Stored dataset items
########

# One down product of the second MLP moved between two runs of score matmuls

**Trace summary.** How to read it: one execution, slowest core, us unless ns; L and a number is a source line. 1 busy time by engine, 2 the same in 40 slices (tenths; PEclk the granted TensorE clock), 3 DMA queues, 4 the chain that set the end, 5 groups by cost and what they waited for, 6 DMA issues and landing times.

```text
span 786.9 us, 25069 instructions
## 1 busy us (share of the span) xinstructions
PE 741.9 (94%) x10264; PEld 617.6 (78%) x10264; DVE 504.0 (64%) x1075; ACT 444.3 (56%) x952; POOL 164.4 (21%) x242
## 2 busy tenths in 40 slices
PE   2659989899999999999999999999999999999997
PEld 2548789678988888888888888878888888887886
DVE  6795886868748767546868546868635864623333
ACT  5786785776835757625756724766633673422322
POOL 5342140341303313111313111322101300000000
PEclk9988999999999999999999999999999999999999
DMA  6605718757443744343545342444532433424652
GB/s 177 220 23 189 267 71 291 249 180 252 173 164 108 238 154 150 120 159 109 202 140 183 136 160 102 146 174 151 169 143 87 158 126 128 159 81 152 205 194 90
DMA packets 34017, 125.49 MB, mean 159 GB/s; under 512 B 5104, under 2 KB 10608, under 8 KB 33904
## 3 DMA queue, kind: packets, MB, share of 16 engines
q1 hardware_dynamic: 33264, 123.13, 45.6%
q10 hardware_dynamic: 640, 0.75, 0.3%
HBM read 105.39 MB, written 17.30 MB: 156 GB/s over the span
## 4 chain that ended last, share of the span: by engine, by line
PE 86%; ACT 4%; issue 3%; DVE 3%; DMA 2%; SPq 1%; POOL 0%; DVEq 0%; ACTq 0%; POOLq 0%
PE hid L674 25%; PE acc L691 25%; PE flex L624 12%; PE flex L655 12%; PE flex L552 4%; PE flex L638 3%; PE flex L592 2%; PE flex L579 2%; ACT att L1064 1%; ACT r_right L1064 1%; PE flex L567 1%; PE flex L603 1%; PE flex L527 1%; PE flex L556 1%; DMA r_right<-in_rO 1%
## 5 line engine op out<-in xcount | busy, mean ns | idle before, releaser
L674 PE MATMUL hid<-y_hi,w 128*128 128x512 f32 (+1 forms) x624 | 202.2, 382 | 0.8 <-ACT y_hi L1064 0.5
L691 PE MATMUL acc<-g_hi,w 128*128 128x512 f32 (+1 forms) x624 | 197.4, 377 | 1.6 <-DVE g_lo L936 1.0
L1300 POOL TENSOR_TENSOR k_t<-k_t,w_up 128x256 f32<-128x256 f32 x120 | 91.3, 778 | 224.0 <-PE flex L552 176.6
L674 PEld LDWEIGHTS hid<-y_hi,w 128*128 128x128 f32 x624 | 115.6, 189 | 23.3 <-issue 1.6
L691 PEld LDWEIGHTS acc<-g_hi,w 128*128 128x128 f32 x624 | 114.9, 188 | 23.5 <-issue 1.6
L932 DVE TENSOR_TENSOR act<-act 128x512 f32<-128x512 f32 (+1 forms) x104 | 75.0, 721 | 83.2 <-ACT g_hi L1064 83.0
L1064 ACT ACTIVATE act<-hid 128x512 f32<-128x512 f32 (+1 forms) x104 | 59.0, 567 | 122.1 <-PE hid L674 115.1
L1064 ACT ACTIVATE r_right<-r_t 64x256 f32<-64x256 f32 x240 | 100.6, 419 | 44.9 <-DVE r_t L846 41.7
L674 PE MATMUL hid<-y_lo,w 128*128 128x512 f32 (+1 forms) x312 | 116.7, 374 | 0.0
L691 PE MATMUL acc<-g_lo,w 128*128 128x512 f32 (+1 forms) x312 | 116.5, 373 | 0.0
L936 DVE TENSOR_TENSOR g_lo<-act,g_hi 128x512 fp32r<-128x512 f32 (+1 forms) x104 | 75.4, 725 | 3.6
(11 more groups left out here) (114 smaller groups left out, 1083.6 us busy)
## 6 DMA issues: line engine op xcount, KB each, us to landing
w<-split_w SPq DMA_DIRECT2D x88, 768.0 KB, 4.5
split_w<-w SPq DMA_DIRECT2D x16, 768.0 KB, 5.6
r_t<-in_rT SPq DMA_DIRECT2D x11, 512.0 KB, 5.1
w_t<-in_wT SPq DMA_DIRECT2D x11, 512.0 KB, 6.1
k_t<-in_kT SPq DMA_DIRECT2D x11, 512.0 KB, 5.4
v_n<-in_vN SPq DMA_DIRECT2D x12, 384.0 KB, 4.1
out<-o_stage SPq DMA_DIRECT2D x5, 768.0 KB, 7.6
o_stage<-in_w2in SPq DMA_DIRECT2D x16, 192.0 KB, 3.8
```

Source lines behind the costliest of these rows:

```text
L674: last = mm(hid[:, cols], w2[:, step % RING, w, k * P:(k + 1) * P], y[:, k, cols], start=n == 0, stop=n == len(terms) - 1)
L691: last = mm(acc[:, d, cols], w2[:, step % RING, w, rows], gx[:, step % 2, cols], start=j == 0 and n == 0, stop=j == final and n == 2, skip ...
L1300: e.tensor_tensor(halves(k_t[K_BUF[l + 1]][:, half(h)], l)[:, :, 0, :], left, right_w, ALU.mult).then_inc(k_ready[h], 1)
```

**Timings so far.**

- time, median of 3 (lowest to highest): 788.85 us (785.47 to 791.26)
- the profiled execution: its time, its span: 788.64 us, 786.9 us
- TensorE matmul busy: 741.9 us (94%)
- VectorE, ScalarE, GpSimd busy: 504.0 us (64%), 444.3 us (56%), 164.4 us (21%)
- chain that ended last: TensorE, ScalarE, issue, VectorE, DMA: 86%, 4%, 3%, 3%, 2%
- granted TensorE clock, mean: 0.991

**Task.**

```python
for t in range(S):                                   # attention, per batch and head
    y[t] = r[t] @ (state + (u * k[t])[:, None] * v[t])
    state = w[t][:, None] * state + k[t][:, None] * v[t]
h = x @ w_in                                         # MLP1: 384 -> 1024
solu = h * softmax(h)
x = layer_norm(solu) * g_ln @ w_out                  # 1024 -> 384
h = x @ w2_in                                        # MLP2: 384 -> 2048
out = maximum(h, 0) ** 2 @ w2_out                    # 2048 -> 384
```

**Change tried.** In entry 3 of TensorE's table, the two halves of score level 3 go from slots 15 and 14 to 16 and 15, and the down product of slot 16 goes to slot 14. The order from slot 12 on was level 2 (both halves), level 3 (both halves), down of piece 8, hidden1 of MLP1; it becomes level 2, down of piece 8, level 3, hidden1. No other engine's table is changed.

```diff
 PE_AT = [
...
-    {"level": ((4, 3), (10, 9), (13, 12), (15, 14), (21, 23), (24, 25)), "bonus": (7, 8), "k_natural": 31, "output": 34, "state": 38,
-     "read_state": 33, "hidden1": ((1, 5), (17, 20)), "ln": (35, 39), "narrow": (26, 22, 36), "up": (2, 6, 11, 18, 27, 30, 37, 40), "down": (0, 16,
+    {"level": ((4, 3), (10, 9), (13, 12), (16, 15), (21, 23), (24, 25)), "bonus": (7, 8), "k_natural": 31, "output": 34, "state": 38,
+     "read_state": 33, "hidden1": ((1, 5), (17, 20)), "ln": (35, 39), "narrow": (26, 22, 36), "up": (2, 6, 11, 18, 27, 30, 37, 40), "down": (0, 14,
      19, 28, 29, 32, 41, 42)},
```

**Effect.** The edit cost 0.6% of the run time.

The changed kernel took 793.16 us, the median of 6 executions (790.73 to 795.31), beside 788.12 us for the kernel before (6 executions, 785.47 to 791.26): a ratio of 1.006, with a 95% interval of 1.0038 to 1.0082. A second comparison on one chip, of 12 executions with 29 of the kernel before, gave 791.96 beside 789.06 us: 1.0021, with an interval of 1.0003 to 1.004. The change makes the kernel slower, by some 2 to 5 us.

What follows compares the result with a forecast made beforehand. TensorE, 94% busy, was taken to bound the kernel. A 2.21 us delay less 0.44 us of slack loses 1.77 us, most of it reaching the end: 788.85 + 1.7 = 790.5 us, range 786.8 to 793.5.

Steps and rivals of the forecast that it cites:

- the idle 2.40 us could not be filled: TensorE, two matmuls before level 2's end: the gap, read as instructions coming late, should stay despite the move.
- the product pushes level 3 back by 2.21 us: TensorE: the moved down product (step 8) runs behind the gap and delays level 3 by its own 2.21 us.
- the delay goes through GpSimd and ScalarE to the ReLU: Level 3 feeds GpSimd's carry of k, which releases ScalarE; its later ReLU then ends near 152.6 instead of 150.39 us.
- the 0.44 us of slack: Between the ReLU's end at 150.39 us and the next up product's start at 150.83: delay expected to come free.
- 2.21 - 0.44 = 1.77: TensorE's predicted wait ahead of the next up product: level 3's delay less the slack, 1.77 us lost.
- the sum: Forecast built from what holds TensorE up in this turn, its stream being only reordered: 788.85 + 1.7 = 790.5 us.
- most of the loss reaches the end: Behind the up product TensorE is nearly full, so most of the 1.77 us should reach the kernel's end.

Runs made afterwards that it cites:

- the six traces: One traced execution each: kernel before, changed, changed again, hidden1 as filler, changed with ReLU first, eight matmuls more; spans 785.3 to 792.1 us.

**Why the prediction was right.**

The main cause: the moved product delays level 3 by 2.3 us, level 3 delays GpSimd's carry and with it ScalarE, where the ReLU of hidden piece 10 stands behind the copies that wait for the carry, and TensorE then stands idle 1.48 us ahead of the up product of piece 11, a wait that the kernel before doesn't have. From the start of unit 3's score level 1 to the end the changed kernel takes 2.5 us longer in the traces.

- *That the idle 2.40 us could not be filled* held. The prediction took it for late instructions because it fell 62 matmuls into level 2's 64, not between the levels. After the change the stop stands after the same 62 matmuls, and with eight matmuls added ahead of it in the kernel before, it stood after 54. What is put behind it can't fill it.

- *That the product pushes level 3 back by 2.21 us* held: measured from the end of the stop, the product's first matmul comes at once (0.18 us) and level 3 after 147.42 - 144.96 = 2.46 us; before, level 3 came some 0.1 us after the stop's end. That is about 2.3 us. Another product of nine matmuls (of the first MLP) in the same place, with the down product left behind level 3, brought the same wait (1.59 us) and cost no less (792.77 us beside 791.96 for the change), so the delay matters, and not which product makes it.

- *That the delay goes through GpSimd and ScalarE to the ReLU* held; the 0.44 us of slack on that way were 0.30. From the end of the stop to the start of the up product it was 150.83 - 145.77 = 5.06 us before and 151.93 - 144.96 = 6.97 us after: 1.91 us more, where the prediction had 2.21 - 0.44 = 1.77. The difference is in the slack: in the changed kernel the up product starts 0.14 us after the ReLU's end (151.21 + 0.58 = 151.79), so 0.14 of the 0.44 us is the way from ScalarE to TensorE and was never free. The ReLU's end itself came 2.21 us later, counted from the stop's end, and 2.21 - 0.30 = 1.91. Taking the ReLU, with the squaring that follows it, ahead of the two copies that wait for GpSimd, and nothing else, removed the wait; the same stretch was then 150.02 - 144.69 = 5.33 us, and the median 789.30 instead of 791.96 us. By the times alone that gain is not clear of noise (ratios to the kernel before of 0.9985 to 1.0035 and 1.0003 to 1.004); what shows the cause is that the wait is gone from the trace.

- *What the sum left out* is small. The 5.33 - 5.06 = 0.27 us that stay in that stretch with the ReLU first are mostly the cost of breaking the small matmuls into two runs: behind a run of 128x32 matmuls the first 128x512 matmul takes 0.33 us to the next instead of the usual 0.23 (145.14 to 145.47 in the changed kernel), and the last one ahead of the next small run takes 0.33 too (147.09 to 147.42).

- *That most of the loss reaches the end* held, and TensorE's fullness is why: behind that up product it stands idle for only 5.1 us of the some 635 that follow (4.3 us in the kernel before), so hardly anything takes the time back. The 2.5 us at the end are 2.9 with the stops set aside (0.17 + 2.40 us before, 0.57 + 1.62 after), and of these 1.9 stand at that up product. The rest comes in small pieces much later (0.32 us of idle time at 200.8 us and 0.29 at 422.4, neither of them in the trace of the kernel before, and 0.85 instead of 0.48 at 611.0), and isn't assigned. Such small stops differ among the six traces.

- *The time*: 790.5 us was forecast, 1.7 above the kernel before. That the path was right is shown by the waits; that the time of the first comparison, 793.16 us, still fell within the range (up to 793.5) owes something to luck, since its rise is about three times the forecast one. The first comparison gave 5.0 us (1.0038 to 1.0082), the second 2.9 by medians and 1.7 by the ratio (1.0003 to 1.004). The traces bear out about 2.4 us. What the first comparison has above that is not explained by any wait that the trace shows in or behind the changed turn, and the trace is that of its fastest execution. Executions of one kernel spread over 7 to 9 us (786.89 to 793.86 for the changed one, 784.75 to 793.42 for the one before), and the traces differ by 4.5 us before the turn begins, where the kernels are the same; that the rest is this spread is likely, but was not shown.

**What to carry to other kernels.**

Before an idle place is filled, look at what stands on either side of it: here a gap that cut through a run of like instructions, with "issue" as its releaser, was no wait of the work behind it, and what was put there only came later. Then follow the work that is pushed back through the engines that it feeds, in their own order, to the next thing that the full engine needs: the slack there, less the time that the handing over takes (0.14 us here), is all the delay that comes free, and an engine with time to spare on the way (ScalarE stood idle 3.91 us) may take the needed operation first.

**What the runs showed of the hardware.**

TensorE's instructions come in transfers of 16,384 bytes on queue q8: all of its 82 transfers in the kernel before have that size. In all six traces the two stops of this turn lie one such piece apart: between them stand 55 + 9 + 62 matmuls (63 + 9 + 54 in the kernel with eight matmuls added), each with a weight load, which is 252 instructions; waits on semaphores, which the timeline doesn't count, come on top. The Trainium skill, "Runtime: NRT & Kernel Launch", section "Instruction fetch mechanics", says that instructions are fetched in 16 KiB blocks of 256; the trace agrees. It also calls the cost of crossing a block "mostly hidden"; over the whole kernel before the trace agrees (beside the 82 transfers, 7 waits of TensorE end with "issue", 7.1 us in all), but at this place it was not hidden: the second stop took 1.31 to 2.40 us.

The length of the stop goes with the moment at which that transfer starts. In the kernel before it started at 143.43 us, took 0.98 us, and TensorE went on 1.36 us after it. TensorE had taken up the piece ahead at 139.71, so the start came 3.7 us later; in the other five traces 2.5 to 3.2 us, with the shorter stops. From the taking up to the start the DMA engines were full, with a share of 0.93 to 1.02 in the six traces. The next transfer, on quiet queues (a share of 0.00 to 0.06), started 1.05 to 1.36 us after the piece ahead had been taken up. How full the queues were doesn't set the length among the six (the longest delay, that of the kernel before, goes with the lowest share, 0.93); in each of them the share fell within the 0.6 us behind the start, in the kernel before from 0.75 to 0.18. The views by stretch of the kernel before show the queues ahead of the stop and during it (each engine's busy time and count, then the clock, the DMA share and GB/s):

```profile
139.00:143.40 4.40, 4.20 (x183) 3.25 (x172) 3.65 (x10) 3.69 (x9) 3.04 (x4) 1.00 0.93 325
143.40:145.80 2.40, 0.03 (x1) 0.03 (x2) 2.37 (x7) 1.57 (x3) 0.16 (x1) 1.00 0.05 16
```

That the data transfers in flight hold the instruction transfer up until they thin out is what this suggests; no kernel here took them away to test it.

########

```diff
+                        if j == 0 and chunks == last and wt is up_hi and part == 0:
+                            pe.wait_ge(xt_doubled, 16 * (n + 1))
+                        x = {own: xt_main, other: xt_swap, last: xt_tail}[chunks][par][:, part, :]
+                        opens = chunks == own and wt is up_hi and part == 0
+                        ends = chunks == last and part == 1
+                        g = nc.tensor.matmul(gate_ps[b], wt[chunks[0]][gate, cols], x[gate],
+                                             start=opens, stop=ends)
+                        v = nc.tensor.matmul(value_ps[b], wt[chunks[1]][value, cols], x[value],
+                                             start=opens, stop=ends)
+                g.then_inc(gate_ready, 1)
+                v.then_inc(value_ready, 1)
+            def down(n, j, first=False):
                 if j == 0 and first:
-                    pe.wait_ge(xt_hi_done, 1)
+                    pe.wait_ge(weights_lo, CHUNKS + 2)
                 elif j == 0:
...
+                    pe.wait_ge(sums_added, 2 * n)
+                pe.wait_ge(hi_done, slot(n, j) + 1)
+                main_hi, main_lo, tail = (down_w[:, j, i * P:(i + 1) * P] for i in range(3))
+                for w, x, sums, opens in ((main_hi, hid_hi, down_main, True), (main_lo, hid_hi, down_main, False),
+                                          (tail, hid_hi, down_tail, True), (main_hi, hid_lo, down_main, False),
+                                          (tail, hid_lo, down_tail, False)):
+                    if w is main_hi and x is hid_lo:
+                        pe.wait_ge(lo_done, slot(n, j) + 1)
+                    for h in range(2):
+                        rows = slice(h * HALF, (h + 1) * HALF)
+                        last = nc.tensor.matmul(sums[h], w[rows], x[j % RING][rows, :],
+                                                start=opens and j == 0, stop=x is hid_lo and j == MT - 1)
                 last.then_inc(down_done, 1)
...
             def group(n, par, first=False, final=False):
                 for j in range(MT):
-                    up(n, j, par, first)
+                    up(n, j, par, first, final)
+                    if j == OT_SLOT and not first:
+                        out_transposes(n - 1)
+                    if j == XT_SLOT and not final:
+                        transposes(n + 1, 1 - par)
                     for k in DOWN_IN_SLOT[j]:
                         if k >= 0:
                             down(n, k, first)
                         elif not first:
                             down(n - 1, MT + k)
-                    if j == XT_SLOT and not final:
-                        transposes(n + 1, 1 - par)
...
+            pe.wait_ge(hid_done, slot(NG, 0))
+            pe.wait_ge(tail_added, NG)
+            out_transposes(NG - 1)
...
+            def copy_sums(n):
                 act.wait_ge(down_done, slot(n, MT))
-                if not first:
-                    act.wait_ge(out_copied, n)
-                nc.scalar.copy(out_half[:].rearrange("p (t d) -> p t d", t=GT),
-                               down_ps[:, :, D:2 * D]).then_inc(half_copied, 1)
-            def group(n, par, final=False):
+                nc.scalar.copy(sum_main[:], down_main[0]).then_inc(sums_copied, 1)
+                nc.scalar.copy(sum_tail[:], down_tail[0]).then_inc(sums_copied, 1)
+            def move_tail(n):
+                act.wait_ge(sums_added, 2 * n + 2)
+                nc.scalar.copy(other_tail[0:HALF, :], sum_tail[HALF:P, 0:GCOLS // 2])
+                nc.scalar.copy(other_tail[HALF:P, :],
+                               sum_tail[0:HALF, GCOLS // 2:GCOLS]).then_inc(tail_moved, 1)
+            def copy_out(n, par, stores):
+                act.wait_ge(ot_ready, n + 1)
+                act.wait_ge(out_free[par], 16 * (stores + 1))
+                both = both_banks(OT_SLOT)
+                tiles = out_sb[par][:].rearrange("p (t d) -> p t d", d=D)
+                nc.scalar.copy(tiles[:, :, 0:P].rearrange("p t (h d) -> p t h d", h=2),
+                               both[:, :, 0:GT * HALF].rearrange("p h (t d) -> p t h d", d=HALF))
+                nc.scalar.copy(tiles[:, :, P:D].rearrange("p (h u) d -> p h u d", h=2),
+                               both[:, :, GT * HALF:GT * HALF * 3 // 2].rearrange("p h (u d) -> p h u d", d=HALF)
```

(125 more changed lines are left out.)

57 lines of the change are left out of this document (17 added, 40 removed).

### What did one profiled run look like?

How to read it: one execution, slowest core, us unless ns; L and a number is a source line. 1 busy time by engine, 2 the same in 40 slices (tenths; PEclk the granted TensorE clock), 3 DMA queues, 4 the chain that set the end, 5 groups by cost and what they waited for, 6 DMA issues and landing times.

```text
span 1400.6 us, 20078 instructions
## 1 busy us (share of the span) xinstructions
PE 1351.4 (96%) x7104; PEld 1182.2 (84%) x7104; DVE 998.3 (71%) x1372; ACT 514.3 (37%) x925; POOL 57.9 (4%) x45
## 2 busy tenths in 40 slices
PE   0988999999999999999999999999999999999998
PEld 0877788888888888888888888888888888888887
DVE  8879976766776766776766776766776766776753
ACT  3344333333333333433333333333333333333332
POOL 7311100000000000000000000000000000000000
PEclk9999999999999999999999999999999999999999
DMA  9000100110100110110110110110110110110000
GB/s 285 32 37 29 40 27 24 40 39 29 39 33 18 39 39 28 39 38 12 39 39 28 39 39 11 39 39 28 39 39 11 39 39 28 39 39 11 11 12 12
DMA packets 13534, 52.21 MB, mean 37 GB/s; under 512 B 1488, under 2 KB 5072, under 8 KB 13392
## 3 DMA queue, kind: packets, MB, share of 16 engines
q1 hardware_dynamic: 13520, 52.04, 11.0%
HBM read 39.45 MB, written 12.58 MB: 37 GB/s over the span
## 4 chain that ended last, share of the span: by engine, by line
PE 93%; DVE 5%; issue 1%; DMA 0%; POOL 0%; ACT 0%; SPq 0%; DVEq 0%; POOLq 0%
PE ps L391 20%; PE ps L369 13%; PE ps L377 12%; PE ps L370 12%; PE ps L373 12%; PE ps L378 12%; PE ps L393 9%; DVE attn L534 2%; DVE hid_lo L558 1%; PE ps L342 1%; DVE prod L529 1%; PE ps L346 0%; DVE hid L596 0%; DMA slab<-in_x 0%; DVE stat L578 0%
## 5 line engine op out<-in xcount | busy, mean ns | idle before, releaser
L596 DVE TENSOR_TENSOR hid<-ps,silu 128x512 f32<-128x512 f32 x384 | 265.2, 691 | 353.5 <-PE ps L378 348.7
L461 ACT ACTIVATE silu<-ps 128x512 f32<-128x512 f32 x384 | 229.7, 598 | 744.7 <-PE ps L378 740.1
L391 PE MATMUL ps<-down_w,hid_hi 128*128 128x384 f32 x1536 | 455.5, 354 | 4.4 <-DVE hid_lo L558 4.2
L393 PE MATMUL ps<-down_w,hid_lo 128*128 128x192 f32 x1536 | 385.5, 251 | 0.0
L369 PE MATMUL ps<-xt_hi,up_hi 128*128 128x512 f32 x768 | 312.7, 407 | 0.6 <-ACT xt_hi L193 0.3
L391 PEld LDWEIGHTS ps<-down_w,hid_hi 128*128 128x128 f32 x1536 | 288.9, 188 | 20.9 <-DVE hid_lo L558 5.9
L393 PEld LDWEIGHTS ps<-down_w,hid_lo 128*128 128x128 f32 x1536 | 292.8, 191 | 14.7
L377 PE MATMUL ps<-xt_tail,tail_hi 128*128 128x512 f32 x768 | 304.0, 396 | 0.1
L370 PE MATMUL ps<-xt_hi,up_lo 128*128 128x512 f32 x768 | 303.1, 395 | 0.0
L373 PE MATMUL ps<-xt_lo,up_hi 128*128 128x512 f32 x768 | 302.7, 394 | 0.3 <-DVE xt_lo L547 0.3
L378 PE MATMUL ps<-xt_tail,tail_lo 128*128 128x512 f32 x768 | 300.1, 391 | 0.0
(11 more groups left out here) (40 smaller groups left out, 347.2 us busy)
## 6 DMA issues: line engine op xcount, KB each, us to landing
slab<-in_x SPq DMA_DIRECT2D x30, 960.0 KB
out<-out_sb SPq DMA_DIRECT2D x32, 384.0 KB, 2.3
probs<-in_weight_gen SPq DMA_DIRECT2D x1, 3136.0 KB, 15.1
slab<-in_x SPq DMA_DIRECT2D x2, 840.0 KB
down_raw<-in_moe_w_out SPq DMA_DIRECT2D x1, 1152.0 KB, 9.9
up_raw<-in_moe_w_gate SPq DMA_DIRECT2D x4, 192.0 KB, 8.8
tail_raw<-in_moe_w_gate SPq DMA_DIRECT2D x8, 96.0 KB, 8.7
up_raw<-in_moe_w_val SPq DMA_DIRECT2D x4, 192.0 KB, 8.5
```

########

• YOUR ASSIGNMENT: All lines of the entries above where "narrow" turns up should be reported.

• TASK ANSWER:
-     "read_state": 33, "hidden1": ((1, 5), (17, 20)), "ln": (35, 39), "narrow": (26, 22, 36), "up": (2, 6, 11, 18, 27, 30, 37, 40), "down": (0, 16,
+     "read_state": 33, "hidden1": ((1, 5), (17, 20)), "ln": (35, 39), "narrow": (26, 22, 36), "up": (2, 6, 11, 18, 27, 30, 37, 40), "down": (0, 14,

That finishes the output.